***** Records for this task *****
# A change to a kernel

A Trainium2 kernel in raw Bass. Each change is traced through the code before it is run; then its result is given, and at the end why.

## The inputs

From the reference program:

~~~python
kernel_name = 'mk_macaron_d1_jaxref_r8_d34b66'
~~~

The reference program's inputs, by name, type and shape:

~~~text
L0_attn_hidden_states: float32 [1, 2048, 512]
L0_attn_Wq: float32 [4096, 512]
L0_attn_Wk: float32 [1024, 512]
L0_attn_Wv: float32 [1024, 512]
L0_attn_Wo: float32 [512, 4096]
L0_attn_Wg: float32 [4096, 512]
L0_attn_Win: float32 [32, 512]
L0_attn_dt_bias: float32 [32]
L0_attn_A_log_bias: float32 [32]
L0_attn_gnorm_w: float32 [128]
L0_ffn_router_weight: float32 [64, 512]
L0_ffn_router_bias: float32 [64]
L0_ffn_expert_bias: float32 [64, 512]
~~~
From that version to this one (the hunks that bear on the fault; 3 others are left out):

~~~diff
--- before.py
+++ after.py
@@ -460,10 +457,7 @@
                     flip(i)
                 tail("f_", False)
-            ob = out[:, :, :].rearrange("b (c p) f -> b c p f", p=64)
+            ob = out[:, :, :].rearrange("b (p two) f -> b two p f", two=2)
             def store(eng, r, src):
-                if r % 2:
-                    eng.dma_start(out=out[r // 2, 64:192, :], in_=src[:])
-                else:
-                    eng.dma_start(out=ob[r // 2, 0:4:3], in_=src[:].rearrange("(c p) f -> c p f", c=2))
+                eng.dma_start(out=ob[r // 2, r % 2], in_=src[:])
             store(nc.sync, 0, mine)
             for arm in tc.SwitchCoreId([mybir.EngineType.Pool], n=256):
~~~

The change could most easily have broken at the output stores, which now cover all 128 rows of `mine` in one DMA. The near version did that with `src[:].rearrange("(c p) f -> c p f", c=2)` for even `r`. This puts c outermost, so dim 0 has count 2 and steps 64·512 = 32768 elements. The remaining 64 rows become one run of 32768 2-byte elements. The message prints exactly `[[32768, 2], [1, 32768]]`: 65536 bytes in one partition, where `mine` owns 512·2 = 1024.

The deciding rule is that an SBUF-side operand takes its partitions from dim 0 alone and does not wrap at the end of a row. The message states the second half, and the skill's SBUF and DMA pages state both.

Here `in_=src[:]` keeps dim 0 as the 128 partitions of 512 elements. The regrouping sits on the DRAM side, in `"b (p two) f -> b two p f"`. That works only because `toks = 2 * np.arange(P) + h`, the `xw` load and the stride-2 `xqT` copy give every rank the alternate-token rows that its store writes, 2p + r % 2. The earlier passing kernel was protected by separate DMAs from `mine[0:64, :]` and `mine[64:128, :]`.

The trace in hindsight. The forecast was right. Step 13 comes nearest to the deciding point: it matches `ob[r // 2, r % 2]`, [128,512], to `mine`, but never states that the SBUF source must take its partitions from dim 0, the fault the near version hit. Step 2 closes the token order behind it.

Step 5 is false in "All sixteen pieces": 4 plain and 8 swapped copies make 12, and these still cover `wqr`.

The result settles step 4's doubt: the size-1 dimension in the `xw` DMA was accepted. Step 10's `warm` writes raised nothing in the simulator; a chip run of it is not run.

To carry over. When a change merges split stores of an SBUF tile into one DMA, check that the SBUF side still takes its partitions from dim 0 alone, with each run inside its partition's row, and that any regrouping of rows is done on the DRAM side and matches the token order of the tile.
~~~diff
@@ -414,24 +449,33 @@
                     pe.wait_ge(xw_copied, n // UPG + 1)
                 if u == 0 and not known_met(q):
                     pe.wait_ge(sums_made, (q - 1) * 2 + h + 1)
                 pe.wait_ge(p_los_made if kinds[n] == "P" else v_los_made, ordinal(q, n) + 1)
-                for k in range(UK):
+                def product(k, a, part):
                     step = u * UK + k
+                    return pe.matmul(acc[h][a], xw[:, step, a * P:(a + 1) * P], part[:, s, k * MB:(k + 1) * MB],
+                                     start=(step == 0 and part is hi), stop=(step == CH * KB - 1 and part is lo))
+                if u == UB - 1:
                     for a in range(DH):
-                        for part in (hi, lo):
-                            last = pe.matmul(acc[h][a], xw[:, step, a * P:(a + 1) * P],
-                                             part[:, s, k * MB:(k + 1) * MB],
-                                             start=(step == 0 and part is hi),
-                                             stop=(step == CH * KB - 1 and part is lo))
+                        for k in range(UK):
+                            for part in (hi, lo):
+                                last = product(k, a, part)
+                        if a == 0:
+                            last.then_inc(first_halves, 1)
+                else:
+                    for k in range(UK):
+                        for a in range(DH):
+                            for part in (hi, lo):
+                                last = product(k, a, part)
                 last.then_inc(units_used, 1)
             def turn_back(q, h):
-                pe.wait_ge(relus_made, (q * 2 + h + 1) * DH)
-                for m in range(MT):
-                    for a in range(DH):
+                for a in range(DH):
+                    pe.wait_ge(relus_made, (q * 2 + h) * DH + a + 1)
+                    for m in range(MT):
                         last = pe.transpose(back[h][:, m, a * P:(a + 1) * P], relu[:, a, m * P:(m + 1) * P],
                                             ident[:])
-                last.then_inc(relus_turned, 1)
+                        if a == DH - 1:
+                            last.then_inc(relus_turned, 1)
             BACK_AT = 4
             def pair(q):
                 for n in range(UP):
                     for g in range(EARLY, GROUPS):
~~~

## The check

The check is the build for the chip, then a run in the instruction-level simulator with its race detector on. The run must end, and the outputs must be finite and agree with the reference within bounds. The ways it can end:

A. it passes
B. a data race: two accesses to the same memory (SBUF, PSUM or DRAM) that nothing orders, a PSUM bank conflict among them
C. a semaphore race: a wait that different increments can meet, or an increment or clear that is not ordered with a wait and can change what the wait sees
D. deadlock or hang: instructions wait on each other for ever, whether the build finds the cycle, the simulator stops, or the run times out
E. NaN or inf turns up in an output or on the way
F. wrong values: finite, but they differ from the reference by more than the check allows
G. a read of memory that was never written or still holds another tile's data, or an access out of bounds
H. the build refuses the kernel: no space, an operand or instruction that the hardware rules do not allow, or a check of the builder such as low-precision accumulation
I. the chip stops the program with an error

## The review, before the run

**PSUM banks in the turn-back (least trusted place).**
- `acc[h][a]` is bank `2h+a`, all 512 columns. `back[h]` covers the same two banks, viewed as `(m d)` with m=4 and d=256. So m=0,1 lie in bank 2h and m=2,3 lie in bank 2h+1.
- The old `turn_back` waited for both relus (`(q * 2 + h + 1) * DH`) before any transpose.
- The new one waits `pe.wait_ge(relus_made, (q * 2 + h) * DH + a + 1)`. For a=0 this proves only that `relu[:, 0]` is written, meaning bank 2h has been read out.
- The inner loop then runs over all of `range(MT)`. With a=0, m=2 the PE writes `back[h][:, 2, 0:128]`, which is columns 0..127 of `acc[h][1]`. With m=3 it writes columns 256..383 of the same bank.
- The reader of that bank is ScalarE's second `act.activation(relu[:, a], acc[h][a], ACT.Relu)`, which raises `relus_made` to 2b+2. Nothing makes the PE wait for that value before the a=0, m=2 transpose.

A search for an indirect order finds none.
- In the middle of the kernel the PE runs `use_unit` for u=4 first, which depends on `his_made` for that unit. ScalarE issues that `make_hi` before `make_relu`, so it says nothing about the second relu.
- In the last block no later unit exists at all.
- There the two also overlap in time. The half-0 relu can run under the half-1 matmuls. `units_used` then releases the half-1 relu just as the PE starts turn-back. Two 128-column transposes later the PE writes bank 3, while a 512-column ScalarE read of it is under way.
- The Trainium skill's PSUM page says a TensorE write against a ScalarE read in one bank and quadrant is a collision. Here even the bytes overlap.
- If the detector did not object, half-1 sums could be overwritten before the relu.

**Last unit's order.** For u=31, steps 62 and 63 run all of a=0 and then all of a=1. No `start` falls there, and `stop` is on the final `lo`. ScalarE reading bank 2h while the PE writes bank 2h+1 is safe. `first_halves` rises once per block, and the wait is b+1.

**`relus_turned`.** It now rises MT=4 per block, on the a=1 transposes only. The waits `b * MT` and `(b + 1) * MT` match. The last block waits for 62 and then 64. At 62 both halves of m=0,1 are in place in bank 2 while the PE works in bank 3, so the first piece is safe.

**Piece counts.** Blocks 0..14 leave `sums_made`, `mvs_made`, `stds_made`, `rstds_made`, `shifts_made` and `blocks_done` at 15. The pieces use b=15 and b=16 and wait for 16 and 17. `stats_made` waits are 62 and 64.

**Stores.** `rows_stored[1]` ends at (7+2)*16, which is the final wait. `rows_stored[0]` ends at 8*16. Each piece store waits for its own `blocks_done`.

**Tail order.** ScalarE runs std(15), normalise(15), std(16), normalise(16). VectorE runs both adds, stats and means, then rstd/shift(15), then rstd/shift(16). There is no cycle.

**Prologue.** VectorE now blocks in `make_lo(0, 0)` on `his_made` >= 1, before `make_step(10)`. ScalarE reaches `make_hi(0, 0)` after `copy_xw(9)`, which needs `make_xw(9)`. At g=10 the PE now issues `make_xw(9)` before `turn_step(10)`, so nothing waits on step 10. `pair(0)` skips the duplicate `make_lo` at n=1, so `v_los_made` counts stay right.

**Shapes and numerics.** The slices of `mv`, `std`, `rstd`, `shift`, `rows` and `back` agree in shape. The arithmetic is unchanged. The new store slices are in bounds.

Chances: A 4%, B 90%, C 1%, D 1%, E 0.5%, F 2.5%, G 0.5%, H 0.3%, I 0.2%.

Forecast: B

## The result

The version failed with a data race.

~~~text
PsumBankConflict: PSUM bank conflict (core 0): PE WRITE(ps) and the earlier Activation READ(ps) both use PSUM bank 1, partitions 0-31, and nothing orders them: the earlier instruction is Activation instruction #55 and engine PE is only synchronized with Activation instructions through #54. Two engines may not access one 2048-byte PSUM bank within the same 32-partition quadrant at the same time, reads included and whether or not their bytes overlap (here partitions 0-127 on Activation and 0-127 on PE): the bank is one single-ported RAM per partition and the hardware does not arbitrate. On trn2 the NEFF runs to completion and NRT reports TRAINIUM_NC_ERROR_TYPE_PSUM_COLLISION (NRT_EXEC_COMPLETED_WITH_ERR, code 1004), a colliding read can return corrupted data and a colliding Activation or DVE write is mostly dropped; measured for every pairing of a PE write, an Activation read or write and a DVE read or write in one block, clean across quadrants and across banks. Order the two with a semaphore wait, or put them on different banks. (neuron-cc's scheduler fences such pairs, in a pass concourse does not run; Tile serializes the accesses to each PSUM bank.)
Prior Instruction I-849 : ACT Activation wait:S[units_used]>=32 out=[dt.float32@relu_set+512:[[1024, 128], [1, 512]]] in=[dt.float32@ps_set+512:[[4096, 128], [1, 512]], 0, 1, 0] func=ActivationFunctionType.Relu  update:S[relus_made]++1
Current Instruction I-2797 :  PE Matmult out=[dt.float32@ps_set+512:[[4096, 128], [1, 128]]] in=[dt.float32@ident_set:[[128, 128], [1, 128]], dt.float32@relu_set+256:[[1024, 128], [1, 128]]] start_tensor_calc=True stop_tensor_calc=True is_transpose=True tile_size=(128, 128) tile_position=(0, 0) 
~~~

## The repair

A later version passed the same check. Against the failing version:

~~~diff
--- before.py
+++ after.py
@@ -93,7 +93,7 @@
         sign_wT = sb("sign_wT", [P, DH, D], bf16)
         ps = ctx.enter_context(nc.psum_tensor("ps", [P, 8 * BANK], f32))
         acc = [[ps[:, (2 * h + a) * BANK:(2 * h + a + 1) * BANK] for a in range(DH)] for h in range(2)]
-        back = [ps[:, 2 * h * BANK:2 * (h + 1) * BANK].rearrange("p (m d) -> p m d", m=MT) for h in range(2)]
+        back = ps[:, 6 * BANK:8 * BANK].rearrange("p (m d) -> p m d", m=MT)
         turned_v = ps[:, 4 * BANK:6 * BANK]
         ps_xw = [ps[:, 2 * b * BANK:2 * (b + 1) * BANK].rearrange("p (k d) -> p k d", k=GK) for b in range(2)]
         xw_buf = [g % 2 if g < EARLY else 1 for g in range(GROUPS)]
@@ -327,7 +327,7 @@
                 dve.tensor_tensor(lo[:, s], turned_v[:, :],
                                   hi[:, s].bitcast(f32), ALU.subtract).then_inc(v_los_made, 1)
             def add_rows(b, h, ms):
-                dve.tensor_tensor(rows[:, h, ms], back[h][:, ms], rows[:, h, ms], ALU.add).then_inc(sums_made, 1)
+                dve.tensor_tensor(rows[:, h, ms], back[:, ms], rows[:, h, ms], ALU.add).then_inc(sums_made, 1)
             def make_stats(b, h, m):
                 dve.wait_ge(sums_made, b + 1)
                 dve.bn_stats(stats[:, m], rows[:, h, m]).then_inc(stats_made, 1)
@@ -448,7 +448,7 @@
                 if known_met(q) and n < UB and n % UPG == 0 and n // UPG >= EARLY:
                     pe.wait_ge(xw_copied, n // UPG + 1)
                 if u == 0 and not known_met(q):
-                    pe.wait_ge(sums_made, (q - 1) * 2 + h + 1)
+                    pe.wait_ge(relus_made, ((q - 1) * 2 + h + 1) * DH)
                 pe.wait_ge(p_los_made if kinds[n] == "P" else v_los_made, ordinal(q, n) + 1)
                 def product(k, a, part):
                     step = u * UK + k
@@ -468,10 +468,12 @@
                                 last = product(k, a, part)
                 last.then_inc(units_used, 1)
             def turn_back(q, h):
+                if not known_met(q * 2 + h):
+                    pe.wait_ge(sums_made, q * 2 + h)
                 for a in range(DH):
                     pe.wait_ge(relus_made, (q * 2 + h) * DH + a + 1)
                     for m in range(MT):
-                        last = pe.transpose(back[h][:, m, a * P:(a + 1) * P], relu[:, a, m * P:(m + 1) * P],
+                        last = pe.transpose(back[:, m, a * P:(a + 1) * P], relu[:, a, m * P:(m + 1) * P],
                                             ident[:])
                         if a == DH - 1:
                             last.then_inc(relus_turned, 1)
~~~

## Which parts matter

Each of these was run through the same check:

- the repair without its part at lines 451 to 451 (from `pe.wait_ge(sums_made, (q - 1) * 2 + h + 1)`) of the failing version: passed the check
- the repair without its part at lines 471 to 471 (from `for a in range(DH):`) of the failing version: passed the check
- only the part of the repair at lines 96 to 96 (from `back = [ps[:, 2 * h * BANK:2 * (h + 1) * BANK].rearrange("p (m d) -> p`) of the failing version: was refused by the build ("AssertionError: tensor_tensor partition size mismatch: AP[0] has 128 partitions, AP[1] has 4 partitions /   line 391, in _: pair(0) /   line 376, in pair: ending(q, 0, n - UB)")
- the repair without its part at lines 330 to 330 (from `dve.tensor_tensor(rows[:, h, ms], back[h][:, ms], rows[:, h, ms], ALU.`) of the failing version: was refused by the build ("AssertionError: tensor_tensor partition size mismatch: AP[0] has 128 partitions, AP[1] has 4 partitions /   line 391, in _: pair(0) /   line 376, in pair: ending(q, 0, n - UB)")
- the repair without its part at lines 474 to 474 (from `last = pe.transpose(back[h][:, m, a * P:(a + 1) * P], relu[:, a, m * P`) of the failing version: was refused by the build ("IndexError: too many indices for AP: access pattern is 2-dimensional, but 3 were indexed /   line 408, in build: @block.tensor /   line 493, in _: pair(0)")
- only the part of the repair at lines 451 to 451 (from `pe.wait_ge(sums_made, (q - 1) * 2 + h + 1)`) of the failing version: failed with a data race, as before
*****
Your task: What is needed is each line of the entries that contains the word "stops".

Solution for this problem:
D. deadlock or hang: instructions wait on each other for ever, whether the build finds the cycle, the simulator stops, or the run times out
I. the chip stops the program with an error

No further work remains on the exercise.